WLUC-TV
- Marquette, Michigan; United States;
- Channels: Digital: 35 (UHF); Virtual: 6;
- Branding: TV6; Fox UP (6.2);

Programming
- Affiliations: 6.1: NBC; 6.2: Fox; for others, see § Subchannels;

Ownership
- Owner: Gray Media; (Gray Television Licensee, LLC);

History
- First air date: April 28, 1956
- Former call signs: WDMJ-TV (1956–1964)
- Former channel numbers: Analog: 6 (VHF, 1956–2009)
- Former affiliations: CBS (1956–1992); ABC (secondary 1956–1983, primary 1992–1995); NBC (secondary, 1956–1969 and 1983–1995); Fox (secondary, 1992–1995);
- Call sign meaning: "Lucky 6" (former sister station to Green Bay's WLUK-TV)

Technical information
- Licensing authority: FCC
- Facility ID: 21259
- ERP: 100 kW
- HAAT: 258.3 m (847 ft)
- Transmitter coordinates: 46°20′11″N 87°50′56″W﻿ / ﻿46.33639°N 87.84889°W
- Translator(s): W14EM-D Marquette (city)

Links
- Public license information: Public file; LMS;
- Website: www.uppermichiganssource.com

= WLUC-TV =

Television station in Marquette, Michigan

WLUC-TV (channel 6) is a television station licensed to Marquette, Michigan, United States, serving the Central and Western Upper Peninsula of Michigan as an affiliate of NBC and Fox. Owned by Gray Media, the station has studios on US 41/M-28 in Negaunee Township, and its transmitter is located on South Helen Lake Road in Republic Township southeast of unincorporated Republic.

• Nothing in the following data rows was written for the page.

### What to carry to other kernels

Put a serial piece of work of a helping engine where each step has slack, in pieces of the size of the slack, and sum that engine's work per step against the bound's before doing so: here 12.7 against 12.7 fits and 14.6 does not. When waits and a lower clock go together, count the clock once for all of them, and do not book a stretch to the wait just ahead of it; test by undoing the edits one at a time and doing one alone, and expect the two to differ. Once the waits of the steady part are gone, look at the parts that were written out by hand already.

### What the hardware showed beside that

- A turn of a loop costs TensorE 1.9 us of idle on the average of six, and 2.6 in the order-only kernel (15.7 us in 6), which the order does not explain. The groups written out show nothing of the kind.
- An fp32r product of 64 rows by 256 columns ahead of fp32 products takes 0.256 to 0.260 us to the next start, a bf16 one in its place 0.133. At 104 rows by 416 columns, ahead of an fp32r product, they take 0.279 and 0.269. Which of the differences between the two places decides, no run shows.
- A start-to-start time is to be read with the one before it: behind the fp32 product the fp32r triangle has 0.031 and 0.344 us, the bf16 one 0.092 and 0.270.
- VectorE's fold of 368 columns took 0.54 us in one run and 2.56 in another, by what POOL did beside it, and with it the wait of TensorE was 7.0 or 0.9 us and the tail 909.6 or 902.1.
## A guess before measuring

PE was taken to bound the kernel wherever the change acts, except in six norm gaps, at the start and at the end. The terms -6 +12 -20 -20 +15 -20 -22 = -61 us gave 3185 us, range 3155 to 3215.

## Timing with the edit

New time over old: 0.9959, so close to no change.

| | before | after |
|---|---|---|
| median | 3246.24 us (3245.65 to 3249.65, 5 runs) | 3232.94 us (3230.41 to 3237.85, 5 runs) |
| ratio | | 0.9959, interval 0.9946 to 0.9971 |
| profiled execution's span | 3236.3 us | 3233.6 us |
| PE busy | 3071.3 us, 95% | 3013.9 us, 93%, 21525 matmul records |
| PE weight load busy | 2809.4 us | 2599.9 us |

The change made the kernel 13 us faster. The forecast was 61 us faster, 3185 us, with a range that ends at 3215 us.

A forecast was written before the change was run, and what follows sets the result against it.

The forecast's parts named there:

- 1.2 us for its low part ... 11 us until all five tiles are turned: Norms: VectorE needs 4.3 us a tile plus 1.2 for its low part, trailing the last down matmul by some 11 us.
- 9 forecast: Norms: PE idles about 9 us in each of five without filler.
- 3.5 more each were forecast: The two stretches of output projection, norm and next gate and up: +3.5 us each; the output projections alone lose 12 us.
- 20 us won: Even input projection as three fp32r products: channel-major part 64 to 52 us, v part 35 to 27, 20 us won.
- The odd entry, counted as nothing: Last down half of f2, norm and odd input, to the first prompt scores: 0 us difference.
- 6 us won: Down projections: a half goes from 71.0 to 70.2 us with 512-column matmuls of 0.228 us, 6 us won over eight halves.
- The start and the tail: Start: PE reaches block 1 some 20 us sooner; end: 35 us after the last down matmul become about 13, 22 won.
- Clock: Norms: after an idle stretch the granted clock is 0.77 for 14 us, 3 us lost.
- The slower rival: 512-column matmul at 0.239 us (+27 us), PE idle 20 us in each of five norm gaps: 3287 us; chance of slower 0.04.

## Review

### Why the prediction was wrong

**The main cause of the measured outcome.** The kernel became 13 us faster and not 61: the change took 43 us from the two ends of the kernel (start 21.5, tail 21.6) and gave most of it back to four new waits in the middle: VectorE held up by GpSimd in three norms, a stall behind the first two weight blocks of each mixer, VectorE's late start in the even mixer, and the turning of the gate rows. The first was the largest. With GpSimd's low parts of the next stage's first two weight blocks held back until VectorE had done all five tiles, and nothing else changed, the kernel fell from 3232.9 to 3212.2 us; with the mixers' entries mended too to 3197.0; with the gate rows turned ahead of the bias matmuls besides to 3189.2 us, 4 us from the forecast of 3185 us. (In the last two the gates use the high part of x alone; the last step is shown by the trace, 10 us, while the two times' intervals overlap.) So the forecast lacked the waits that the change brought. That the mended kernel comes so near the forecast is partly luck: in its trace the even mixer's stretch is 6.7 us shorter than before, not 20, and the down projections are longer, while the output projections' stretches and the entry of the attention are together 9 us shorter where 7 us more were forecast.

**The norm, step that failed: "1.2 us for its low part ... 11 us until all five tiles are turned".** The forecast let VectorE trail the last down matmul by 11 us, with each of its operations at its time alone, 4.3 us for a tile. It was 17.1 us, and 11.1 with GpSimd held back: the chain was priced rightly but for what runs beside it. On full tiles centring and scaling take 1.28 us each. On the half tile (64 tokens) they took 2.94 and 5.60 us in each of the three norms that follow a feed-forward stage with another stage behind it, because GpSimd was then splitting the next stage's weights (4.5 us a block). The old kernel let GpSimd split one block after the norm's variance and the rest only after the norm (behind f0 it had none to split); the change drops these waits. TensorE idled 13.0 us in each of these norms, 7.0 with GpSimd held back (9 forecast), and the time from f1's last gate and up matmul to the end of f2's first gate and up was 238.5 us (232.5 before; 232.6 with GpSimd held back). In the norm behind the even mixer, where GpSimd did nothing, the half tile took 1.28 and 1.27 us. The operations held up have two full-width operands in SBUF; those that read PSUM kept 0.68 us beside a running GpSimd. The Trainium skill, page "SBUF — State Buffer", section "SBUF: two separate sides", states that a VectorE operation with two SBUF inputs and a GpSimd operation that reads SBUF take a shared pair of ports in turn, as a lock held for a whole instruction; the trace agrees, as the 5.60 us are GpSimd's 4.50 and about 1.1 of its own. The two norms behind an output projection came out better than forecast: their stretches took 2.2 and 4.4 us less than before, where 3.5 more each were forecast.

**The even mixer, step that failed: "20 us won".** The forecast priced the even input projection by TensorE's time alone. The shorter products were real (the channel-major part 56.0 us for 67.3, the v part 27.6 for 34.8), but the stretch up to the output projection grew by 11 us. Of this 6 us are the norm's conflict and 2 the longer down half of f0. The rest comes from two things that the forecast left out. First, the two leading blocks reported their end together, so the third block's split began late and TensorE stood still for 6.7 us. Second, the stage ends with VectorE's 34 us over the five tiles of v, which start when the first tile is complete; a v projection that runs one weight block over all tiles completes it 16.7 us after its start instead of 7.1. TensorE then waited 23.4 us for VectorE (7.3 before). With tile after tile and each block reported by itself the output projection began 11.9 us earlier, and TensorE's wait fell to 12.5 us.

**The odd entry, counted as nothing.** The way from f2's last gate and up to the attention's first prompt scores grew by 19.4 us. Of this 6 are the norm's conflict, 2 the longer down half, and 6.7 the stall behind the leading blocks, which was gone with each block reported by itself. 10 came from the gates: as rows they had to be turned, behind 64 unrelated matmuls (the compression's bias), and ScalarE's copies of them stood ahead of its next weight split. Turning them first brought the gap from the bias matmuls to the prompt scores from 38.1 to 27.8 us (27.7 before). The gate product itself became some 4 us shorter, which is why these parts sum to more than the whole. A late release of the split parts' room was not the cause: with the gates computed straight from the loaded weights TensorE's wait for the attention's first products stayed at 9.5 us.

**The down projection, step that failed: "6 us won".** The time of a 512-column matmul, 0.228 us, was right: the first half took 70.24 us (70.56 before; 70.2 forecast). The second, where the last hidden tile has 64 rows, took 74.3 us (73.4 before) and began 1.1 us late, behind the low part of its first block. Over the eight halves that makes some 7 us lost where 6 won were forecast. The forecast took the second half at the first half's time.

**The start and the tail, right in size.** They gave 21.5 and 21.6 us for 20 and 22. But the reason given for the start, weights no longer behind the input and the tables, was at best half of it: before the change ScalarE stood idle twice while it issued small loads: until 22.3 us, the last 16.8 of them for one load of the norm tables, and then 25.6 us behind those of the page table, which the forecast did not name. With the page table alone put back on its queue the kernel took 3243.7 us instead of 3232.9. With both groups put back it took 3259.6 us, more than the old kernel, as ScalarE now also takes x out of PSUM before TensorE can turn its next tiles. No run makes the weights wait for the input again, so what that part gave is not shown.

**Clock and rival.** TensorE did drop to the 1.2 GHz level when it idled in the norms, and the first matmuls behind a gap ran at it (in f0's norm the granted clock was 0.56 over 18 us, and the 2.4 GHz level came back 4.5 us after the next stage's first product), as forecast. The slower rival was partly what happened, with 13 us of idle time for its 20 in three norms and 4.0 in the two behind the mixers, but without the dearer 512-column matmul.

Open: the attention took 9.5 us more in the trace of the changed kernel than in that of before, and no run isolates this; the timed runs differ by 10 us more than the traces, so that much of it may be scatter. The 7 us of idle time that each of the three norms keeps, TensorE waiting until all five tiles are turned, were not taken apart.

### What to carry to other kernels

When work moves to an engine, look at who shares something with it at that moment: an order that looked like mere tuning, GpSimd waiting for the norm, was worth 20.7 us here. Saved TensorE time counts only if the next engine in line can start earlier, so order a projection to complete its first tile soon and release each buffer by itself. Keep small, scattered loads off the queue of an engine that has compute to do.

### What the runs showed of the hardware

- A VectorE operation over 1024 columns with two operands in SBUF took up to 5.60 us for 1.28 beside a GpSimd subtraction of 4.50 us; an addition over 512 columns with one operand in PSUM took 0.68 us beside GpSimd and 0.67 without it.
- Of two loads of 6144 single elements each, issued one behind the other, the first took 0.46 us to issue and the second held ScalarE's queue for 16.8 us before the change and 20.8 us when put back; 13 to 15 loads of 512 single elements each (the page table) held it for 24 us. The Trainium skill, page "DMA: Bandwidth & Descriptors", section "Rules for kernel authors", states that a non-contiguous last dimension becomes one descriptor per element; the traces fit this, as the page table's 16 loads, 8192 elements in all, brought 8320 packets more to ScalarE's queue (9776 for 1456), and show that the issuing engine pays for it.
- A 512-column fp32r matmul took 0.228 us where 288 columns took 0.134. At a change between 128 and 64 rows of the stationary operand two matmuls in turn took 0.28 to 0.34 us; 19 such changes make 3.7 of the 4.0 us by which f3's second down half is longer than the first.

WLUC is relayed on translator station W14EM-D channel 14 (also mapped to virtual channel 6) from the top of the Landmark Inn in Marquette in order to extend its primary signal; the translator is used for areas of Marquette that get a poor reception from the station's main transmitter.

==History==
Channel 6 signed on April 28, 1956, as WDMJ-TV, the Upper Peninsula's first television station. The station carried programming from all three networks offered at that time, but was a primary CBS affiliate. WDMJ-TV was owned by the Daily Mining Journal along with WDMJ radio (1320 AM). Its studios were on the top floor of the Mining Journal building on Washington Street in Downtown Marquette. The station quickly outgrew its facilities. In 1959, the station moved into its current studios in Negaunee Township. In 1964, it was sold to Post Corporation, owners of WLUK-TV in Green Bay, Wisconsin, who changed the calls to WLUC-TV to match its moniker at the time "Lucky 6". Channel 6 first aired network programs in color in 1963, and with the purchase of color video tape equipment, it began broadcasting all locally produced programs in color in 1969. The station moved its transmitter to southeast of Republic in 1980 and dismantled the original one near the Negaunee studios.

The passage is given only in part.